Таня ушла спать, а я, пообещав скоро присоединиться, принял душ., но в спальню не пошел. Невидимая нить потянула на кухню. Налил чаю – крепкого, почти чёрного. Выключил свет, оставив лишь призрачный отсвет уличного фонаря, пробивавшийся сквозь занавеску. Тишину нарушало только редкое тиканье остывающей духовки да шум моего собственного дыхания. А в груди, под рёбрами, все еще ныло – жгучее эхо ужаса, явленного Погостником… Оно все еще жило во мне….
Рука сама потянулась к знакомой жестяной банке на столе. Еще теплое печенье – то самое, что Таня напекла, пока ждала меня. Её печенье. Взял круглое, неровное по краям, шершавое печенье. Откусил. Теплота, рассыпчатость, сладковатый привкус ванили и сливочного масла мгновенно заполнили рот. Этот простой, родной вкус и запах домашнего тепла – они вступили в яростную схватку с призрачной сыростью могил и смрадом тины. Как луч маяка, пробивающийся сквозь безумие бури и возвращающий к родному берегу, к очагу.
Усталость навалилась свинцом. Горячий чай и сладость печенья во рту, казалось, растворили последние силы. Голова тяжело опустилась на скрещенные на столе руки. Мерцающий свет фонаря за веками поглотила чернота – провал. Я не заметил, как сон сморил меня, унося прочь от терзаний…
И вдруг – легкое, почти невесомое прикосновение к плечу. Я вздрогнул, вынырнув из черной бездны сна.
– Дим? – Её голос ещё был пропитан остатками сна, но в нем уже пробивалась тревога. Она стояла в дверном проёме, окутанная тенью, ее силуэт угадывался в полумраке. – Ты что здесь в темноте? Почему здесь спишь? Я же ждала…
Я поднял голову, уловив блеск ее широко открытых глаз. За окном уже разгоралось летнее воскресное утро, первые розовые полосы зари окрашивали край неба.
– Не мог, – выдохнул я, беря её руку в свою. Её пальцы были теплыми и такими родными. Я прижал их к щеке, чувствуя контраст с холодом собственной кожи. – Нужно было… прийти в себя. Остыть.
– Что случилось? – Она присела рядом на стул, её колено мягко прижалось к моему. – Рассказывай. Всё. Не утаивай.
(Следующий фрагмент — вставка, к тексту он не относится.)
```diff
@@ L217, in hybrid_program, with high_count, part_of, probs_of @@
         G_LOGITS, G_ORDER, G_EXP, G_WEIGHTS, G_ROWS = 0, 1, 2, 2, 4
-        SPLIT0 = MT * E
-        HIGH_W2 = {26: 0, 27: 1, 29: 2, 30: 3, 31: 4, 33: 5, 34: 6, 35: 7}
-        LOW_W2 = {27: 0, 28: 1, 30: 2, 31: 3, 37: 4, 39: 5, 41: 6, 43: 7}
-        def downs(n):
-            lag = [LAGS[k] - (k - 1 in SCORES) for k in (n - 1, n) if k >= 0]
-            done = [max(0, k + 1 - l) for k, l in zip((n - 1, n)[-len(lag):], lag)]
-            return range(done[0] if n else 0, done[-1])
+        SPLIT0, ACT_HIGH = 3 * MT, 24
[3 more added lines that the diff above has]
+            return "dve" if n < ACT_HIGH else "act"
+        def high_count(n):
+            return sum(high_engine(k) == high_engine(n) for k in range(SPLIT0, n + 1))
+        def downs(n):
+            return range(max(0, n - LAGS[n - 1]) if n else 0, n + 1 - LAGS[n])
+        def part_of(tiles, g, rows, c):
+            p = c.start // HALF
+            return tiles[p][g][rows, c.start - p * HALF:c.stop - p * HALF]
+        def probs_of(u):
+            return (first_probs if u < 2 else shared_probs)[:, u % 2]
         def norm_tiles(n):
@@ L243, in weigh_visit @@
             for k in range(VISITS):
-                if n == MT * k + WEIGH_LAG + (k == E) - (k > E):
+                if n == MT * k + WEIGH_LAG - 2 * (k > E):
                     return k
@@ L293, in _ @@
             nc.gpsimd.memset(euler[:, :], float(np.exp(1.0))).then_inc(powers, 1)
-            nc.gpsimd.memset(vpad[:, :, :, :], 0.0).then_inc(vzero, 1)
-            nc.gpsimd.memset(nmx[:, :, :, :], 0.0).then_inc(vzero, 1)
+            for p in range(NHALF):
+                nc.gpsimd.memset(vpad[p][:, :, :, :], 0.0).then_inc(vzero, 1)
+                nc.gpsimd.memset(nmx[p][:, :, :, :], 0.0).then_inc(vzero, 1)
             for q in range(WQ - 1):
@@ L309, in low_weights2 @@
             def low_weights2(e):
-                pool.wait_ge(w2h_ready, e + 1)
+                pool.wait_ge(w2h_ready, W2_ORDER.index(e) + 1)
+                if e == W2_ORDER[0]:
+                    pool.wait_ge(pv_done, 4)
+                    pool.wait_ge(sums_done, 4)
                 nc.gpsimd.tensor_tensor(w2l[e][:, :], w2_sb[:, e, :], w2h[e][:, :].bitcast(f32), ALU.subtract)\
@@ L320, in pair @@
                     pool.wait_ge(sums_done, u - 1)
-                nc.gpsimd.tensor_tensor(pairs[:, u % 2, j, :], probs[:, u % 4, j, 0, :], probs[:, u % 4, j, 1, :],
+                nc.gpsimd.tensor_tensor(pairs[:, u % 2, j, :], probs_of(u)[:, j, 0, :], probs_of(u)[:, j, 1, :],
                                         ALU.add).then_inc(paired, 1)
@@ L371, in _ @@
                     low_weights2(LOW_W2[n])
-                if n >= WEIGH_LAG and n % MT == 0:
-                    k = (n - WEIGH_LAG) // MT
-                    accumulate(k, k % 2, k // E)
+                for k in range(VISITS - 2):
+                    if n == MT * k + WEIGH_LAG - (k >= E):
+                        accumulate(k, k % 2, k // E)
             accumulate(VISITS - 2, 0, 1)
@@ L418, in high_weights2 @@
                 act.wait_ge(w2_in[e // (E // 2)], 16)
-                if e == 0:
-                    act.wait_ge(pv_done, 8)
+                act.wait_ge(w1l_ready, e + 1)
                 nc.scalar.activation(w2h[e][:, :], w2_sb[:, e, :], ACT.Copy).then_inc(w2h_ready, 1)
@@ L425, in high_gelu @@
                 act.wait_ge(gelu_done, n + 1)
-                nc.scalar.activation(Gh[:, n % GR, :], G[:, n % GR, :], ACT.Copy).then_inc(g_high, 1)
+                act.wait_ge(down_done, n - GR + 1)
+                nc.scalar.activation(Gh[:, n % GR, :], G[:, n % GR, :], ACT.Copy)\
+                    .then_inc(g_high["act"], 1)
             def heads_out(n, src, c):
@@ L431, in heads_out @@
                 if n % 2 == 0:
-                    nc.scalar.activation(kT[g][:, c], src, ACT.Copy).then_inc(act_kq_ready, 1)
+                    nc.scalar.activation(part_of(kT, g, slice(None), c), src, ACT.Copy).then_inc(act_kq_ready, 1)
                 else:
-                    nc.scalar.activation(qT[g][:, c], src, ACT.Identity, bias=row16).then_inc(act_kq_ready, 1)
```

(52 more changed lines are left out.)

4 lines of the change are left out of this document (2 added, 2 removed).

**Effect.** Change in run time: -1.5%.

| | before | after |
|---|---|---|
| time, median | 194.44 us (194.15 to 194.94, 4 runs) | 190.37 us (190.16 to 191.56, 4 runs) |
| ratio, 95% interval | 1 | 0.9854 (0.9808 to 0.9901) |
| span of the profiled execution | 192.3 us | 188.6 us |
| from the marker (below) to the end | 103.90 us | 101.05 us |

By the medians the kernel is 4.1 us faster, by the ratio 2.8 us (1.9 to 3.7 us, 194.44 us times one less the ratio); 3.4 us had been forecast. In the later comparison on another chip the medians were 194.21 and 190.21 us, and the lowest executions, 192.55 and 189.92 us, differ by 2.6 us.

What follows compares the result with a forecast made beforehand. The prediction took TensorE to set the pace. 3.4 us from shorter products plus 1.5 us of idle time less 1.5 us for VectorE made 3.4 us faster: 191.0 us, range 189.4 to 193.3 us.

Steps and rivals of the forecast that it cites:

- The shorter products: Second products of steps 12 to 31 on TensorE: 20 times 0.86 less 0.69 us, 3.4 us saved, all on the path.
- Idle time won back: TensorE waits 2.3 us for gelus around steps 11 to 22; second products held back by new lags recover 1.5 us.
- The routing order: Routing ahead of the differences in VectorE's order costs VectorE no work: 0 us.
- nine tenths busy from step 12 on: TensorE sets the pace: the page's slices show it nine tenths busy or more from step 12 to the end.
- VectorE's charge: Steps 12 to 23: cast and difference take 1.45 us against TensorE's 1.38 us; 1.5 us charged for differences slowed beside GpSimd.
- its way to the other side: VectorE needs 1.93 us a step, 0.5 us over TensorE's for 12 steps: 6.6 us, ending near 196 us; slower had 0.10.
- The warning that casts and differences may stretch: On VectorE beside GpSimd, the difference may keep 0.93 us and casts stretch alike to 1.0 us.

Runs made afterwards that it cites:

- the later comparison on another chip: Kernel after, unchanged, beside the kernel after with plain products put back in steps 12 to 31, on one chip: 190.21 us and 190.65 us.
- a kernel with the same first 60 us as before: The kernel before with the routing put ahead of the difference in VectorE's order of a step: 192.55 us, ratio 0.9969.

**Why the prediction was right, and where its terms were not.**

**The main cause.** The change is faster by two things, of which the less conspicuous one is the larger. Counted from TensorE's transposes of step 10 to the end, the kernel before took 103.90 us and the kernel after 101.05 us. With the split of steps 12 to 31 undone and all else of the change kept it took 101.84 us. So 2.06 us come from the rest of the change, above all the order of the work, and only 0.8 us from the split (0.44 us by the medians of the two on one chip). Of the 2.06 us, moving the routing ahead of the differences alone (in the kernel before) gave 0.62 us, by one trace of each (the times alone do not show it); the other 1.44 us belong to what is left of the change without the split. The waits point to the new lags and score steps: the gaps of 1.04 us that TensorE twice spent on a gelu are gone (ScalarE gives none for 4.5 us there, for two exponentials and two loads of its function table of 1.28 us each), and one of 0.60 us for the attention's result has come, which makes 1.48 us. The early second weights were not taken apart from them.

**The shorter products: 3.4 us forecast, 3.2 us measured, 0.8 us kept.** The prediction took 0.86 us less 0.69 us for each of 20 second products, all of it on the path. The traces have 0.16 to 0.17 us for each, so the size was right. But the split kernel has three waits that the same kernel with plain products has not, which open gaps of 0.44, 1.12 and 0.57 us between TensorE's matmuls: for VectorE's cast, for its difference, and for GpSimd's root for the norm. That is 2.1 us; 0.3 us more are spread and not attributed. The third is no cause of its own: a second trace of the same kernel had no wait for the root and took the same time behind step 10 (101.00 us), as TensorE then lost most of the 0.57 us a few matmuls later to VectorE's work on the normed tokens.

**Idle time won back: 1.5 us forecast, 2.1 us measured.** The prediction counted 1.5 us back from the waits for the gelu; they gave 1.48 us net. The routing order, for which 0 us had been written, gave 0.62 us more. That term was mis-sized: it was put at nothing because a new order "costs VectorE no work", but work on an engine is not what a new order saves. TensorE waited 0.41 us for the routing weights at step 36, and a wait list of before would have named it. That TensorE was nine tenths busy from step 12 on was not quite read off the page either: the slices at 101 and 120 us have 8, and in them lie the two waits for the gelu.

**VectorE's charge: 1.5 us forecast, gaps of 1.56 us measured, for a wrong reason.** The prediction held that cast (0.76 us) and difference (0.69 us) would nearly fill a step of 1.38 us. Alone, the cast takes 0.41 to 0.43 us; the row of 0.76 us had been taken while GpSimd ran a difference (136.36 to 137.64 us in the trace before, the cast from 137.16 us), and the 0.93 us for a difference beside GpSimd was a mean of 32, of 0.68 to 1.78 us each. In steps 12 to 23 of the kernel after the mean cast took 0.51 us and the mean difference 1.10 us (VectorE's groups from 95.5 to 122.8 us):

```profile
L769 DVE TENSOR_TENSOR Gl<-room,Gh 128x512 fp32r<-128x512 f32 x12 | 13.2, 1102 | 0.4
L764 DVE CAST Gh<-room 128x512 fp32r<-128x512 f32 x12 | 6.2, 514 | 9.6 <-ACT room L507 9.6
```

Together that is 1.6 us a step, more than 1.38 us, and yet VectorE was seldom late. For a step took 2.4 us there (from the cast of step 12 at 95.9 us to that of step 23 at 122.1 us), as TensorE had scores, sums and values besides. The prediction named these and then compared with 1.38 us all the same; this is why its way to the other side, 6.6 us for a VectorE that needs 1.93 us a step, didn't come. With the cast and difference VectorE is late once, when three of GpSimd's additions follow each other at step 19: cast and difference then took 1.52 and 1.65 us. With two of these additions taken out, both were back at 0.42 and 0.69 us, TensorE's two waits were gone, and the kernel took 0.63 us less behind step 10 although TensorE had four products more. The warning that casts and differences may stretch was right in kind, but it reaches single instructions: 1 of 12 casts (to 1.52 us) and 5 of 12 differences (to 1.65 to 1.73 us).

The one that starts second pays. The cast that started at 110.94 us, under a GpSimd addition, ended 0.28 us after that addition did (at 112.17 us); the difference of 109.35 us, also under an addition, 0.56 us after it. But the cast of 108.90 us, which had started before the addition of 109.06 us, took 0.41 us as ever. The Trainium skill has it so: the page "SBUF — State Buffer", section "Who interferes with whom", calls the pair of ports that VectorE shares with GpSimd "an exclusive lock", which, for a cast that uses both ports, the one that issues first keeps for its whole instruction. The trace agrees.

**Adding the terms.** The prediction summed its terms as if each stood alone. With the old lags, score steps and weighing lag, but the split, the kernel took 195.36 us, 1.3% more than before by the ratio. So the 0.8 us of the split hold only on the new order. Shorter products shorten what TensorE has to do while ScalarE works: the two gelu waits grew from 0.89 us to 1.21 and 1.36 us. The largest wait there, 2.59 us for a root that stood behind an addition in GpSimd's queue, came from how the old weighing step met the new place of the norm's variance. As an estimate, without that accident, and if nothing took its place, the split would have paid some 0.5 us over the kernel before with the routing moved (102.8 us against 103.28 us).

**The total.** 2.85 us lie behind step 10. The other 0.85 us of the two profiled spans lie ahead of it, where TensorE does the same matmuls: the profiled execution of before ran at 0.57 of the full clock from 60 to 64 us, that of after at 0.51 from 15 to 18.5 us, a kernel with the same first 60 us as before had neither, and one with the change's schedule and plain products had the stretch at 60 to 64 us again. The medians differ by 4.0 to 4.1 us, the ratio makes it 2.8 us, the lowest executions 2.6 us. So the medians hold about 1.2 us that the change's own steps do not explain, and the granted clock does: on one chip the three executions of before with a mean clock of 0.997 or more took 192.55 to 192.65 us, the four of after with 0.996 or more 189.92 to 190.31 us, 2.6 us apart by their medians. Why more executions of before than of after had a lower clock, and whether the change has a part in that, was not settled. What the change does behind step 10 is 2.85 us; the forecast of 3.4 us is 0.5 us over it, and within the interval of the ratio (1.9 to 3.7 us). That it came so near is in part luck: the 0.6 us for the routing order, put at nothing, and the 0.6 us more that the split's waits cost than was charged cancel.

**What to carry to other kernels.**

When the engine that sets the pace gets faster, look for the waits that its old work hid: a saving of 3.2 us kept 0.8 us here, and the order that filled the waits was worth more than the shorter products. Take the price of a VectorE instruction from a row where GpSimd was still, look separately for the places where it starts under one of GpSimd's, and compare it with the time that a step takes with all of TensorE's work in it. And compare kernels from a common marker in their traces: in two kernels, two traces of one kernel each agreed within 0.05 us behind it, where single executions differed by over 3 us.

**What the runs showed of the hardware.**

И я рассказал. Без прикрас и умолчаний. О жуткой истории в деревне Кривой, о кладбище за Чумышом, о Погостнике и его безжалостных законах. О страшном видении, которое он мне явил – мире без меня, где она, опустошенная, гладит мою новую рубашку, а дети прижимаются к ней в испуге. Голос срывался на словах о них, о любви… спазм сжал горло, превращая слова в хрип… о том, как пугающая пустота небытия заставила осознать всю немыслимую ценность и хрупкость того, что у нас есть здесь и сейчас.